= Work instructions =
Copy each line of the records below, from the first through the one that contains "The changed kernel takes 768.12", exactly as written.

*** Opening Data excerpts ***

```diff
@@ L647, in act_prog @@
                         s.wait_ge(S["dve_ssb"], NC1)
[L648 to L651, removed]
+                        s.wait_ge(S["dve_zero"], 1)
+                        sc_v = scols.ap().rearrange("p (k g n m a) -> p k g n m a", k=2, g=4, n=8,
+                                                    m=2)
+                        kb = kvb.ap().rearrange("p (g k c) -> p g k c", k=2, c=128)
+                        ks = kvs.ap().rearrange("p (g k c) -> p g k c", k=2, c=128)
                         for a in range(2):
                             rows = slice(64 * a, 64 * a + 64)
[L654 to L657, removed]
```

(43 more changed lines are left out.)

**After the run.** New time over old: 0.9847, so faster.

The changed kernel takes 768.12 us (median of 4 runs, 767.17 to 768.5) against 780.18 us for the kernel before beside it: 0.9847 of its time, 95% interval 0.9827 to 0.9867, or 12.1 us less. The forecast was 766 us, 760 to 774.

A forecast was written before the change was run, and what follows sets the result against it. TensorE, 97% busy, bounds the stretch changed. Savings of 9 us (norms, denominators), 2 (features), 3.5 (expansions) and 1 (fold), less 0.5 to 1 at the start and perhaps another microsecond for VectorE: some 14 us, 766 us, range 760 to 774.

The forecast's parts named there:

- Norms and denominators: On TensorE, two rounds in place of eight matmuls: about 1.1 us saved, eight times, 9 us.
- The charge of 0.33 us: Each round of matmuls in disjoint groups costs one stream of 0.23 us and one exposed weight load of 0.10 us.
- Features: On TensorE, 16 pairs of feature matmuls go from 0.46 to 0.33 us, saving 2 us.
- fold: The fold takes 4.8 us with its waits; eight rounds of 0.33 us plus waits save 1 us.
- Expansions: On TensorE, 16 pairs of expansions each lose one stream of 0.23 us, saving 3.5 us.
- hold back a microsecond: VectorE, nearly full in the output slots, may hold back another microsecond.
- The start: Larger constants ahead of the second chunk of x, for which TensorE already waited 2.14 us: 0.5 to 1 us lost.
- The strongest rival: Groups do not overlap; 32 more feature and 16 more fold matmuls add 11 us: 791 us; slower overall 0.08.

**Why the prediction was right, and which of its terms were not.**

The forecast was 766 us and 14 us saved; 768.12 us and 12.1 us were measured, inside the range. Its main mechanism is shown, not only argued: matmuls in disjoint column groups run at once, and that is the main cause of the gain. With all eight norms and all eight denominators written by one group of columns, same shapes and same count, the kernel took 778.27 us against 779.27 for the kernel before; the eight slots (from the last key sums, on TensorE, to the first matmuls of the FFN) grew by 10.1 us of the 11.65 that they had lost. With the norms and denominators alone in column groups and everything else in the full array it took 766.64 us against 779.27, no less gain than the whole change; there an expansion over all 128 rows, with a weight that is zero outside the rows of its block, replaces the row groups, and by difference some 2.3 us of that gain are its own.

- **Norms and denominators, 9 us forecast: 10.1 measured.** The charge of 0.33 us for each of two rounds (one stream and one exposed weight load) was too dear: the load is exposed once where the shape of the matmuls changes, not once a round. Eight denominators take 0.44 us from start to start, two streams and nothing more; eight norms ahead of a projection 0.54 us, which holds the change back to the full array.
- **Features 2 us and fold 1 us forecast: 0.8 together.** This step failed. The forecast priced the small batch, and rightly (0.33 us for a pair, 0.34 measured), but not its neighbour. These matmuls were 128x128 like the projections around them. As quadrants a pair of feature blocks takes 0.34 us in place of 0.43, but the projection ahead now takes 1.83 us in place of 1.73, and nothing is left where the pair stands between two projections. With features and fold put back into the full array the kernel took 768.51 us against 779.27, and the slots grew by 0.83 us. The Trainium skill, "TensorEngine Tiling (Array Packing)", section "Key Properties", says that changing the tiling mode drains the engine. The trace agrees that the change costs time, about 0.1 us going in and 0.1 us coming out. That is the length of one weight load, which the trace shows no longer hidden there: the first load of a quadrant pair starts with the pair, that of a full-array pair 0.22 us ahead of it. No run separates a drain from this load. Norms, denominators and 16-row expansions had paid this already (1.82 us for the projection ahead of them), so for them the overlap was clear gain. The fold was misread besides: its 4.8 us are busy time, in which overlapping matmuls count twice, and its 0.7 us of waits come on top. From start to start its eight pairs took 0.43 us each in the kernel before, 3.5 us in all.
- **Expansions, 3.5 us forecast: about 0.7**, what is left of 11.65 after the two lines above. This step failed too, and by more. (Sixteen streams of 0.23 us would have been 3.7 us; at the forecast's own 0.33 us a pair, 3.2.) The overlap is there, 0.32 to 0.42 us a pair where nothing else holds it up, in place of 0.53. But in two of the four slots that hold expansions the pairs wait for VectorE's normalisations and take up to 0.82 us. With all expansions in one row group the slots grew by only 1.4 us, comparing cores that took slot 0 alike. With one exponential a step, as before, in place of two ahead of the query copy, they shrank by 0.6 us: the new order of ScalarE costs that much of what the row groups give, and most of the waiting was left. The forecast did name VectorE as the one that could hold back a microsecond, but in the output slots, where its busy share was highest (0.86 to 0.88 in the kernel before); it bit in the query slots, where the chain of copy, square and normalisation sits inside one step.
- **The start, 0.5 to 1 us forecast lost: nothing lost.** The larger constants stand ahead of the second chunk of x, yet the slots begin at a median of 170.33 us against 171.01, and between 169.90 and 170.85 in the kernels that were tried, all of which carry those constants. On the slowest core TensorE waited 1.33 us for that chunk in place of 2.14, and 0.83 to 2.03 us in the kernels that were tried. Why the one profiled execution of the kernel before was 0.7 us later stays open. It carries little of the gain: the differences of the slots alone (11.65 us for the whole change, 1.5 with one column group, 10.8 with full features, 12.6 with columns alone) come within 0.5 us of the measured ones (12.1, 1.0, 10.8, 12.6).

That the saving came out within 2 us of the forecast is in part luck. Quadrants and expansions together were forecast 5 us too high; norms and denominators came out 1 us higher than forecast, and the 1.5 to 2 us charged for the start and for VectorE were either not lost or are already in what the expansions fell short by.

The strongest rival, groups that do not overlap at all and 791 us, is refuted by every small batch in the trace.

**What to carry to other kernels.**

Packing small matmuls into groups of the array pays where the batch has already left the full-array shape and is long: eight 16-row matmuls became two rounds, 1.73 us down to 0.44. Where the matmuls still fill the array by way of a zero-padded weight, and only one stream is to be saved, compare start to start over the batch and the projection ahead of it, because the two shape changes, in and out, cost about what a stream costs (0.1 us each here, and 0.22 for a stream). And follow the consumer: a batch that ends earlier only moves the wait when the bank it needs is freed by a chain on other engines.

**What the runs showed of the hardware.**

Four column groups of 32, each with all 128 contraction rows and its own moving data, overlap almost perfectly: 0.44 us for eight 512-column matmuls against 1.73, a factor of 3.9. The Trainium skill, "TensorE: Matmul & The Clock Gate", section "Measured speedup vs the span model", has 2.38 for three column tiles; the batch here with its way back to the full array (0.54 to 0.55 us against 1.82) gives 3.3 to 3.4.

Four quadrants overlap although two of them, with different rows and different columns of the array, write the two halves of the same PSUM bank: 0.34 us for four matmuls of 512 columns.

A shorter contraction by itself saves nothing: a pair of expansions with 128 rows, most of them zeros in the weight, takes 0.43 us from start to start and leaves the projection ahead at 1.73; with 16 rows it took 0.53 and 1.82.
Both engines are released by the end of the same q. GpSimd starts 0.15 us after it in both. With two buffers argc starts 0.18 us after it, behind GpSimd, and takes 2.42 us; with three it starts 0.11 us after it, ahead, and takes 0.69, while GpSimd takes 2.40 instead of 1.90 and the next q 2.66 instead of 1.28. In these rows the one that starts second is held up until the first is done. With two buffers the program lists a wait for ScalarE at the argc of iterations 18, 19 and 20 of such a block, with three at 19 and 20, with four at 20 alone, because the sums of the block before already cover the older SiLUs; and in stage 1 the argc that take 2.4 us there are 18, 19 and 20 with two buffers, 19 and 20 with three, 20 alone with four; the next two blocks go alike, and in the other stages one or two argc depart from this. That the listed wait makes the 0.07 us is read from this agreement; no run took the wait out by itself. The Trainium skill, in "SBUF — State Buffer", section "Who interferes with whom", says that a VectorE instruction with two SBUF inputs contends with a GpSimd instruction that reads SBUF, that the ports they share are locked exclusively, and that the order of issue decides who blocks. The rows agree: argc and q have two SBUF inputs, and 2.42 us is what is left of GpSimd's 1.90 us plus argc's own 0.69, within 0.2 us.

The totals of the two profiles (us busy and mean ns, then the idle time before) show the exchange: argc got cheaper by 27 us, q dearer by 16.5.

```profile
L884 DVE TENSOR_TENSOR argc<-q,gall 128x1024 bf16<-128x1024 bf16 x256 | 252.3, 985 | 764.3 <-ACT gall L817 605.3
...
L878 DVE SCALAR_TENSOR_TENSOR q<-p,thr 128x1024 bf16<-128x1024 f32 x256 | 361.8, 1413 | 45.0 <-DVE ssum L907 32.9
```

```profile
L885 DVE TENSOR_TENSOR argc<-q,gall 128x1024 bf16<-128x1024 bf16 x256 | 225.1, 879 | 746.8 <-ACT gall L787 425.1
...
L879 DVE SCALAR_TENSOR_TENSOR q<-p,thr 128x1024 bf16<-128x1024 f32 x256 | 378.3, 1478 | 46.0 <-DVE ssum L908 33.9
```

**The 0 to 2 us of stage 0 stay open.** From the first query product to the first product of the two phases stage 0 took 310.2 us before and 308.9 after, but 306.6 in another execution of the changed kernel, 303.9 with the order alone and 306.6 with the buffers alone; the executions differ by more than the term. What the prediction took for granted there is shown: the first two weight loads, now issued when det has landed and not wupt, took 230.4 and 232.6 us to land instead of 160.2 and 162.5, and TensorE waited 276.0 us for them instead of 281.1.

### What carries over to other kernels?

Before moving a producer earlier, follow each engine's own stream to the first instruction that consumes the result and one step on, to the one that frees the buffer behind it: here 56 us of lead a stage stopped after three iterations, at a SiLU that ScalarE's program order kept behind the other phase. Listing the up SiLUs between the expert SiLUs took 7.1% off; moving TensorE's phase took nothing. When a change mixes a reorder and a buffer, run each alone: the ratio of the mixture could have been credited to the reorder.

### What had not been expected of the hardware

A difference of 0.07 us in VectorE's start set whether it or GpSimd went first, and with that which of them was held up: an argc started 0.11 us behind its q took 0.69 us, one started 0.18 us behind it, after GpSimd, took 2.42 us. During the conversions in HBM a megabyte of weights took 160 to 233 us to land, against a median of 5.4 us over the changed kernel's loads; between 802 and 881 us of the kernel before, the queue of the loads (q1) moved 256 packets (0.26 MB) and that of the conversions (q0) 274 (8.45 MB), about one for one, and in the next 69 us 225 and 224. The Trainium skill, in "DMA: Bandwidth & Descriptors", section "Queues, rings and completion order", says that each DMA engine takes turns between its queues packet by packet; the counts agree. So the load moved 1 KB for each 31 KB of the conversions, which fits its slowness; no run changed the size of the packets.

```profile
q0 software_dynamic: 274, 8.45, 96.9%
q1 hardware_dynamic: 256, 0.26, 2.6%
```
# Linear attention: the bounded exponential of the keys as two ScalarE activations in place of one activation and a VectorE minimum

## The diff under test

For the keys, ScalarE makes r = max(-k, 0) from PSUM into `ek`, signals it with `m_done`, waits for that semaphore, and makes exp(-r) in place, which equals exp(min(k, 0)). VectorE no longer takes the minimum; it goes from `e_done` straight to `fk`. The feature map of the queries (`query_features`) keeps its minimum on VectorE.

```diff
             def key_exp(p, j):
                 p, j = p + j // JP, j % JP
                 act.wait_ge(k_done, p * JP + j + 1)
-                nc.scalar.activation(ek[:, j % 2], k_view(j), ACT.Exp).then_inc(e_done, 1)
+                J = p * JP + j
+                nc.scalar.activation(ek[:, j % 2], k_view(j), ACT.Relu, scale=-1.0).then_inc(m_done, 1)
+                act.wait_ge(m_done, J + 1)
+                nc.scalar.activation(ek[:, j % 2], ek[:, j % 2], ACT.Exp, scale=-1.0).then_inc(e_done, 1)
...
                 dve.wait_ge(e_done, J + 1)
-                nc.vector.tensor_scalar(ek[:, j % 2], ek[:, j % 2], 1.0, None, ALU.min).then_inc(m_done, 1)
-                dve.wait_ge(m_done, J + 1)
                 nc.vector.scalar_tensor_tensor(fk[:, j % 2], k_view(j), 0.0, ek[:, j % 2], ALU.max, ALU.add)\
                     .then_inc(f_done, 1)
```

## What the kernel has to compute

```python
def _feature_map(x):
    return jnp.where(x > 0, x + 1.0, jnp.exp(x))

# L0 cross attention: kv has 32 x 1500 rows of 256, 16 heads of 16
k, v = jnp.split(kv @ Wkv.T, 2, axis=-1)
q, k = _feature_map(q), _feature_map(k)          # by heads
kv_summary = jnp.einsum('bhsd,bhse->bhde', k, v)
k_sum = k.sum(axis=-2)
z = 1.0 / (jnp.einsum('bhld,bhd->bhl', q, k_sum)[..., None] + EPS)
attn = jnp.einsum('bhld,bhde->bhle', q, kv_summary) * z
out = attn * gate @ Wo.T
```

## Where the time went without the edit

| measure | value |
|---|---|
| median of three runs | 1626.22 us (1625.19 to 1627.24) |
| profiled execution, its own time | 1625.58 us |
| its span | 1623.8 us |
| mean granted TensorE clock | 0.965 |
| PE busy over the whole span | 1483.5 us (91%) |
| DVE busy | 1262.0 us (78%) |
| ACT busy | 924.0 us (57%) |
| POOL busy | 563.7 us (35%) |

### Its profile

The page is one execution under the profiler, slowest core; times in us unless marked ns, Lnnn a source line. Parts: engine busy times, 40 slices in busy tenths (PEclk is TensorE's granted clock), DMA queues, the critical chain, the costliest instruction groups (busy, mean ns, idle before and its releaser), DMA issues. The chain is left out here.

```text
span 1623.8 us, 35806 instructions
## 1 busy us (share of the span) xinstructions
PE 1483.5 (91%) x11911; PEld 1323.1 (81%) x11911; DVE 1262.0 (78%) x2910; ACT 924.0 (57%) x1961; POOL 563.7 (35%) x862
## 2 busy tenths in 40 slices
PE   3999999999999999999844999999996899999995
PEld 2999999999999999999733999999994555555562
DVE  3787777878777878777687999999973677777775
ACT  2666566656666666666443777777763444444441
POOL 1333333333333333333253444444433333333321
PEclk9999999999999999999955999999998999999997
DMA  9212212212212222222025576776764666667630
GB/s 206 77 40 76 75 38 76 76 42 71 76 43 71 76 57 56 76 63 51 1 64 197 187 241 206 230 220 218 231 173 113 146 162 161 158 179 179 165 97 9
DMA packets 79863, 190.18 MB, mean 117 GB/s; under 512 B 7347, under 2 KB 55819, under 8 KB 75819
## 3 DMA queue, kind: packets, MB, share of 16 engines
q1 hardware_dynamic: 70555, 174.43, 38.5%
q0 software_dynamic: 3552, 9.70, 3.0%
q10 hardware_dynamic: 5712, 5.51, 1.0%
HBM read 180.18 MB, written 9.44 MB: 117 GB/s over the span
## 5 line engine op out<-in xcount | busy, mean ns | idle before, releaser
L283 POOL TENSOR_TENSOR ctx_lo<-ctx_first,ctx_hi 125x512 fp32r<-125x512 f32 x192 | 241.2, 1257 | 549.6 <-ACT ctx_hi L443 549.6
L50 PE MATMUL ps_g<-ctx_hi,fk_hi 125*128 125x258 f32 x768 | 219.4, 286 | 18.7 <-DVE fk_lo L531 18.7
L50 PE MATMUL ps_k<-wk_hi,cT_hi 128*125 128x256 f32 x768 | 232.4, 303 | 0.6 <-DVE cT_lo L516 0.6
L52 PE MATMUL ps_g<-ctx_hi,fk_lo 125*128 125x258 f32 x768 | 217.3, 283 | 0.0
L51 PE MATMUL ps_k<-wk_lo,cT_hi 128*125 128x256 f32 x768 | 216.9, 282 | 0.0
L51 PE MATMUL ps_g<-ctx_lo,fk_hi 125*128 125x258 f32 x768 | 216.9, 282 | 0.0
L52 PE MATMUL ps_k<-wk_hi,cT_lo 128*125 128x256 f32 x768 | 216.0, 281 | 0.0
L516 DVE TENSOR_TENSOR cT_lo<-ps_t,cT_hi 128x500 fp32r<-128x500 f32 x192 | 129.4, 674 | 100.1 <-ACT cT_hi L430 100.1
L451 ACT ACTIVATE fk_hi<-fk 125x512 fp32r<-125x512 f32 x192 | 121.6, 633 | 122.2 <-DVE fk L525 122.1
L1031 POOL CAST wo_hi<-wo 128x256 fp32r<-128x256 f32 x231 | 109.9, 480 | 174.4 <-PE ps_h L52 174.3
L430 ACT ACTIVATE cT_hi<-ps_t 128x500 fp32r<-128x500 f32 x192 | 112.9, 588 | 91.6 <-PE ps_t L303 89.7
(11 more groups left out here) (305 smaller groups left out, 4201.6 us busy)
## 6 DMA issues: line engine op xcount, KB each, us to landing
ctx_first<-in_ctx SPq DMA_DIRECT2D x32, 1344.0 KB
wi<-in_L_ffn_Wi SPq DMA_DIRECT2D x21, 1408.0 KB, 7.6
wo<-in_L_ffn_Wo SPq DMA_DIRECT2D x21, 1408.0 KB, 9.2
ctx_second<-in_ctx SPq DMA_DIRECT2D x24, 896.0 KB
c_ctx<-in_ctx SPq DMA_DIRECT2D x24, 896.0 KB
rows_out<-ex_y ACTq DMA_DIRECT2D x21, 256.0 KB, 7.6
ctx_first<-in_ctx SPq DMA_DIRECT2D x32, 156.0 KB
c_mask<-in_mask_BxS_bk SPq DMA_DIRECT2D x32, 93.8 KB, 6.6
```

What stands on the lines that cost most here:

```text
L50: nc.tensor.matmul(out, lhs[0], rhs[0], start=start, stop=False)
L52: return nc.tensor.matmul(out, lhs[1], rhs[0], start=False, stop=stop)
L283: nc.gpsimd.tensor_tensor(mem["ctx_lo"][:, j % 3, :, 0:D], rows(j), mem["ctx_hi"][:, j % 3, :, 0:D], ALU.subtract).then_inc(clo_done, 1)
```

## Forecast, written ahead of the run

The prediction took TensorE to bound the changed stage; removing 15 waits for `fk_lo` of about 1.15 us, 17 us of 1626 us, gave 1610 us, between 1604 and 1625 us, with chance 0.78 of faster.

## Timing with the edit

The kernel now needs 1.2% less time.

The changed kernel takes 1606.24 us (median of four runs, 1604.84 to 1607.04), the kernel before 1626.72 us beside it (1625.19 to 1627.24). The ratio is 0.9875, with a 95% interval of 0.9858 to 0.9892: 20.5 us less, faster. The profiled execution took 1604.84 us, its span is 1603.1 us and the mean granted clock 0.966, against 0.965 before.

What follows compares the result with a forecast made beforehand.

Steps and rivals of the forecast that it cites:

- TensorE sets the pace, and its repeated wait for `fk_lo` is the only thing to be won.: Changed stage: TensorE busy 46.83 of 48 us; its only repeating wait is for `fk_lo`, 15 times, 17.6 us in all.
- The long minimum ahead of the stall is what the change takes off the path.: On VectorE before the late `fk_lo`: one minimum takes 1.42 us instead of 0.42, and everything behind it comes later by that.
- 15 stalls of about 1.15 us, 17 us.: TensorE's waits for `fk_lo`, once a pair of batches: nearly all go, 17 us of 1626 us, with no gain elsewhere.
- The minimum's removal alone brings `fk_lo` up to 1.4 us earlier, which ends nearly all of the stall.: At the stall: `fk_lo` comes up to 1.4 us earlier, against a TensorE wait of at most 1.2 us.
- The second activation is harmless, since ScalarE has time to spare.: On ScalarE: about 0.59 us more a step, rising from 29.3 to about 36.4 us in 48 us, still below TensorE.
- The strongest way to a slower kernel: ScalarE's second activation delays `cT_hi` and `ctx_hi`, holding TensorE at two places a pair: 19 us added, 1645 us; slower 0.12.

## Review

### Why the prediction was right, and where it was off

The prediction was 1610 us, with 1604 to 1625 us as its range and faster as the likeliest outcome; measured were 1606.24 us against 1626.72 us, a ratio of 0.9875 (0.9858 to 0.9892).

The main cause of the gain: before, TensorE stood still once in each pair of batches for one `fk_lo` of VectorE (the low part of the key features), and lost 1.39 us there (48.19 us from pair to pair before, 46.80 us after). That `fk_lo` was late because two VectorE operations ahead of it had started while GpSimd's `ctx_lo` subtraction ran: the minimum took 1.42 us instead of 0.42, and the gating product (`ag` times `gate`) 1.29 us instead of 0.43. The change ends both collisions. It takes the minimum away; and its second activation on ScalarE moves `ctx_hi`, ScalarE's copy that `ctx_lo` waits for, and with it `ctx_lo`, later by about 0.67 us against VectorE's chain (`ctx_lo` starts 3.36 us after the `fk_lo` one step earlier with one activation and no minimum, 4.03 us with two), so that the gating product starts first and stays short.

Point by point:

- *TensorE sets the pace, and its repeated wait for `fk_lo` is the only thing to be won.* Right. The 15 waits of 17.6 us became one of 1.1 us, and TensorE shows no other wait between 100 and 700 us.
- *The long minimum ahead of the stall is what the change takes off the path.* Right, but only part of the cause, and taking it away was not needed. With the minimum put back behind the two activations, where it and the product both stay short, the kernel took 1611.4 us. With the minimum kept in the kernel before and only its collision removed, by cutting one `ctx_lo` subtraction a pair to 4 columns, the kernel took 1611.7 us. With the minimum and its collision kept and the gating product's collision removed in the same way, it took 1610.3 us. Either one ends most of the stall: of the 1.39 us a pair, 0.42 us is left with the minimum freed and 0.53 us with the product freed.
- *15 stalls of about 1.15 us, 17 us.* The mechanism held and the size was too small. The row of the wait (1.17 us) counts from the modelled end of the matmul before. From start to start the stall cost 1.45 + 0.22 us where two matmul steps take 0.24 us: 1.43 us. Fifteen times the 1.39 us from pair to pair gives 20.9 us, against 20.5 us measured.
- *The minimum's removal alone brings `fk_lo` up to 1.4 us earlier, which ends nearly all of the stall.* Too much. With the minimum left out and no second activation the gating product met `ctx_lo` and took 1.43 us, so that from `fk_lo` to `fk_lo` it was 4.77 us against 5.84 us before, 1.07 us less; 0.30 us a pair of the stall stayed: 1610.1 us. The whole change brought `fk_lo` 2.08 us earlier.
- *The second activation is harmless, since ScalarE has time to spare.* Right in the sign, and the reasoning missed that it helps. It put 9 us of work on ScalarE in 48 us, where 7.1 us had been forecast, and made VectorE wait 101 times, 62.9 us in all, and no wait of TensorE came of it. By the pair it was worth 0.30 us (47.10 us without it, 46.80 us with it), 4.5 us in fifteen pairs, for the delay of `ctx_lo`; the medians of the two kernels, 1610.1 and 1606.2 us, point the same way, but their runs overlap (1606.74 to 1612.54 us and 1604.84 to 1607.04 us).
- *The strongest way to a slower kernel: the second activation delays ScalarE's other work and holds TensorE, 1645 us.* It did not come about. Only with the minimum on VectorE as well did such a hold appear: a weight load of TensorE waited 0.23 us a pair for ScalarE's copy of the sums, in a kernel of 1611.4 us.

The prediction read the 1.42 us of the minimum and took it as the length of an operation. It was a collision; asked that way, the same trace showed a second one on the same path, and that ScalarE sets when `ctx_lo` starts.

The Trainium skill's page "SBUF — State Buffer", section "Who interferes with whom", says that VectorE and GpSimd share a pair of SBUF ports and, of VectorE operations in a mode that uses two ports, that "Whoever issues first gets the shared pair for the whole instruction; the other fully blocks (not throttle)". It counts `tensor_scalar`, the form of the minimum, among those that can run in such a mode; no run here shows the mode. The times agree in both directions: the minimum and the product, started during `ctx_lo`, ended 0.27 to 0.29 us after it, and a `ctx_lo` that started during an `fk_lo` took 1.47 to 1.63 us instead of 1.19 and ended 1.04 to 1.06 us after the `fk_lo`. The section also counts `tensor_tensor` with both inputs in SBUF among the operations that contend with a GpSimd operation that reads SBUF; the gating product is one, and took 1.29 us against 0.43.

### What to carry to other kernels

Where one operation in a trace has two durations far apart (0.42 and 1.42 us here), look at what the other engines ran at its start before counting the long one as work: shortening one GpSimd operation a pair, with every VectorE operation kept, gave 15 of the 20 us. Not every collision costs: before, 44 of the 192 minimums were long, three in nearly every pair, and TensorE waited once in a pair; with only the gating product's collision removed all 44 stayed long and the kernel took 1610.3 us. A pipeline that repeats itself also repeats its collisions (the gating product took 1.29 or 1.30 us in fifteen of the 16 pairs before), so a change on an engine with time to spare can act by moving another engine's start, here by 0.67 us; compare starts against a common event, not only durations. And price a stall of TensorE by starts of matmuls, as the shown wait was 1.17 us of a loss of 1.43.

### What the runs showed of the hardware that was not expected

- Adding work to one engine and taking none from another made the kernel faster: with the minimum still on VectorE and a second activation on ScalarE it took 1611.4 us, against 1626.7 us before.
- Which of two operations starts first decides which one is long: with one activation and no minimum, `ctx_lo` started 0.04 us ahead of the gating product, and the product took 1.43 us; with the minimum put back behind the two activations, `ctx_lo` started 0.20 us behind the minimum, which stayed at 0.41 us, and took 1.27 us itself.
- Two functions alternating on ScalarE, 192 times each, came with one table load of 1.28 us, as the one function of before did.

*** Closing Data excerpts ***

= Solution for this problem =
```diff
@@ L647, in act_prog @@
                         s.wait_ge(S["dve_ssb"], NC1)
[L648 to L651, removed]
+                        s.wait_ge(S["dve_zero"], 1)
+                        sc_v = scols.ap().rearrange("p (k g n m a) -> p k g n m a", k=2, g=4, n=8,
+                                                    m=2)
+                        kb = kvb.ap().rearrange("p (g k c) -> p g k c", k=2, c=128)
+                        ks = kvs.ap().rearrange("p (g k c) -> p g k c", k=2, c=128)
                         for a in range(2):
                             rows = slice(64 * a, 64 * a + 64)
[L654 to L657, removed]
```

(43 more changed lines are left out.)

**After the run.** New time over old: 0.9847, so faster.

The changed kernel takes 768.12 us (median of 4 runs, 767.17 to 768.5) against 780.18 us for the kernel before beside it: 0.9847 of its time, 95% interval 0.9827 to 0.9867, or 12.1 us less. The forecast was 766 us, 760 to 774.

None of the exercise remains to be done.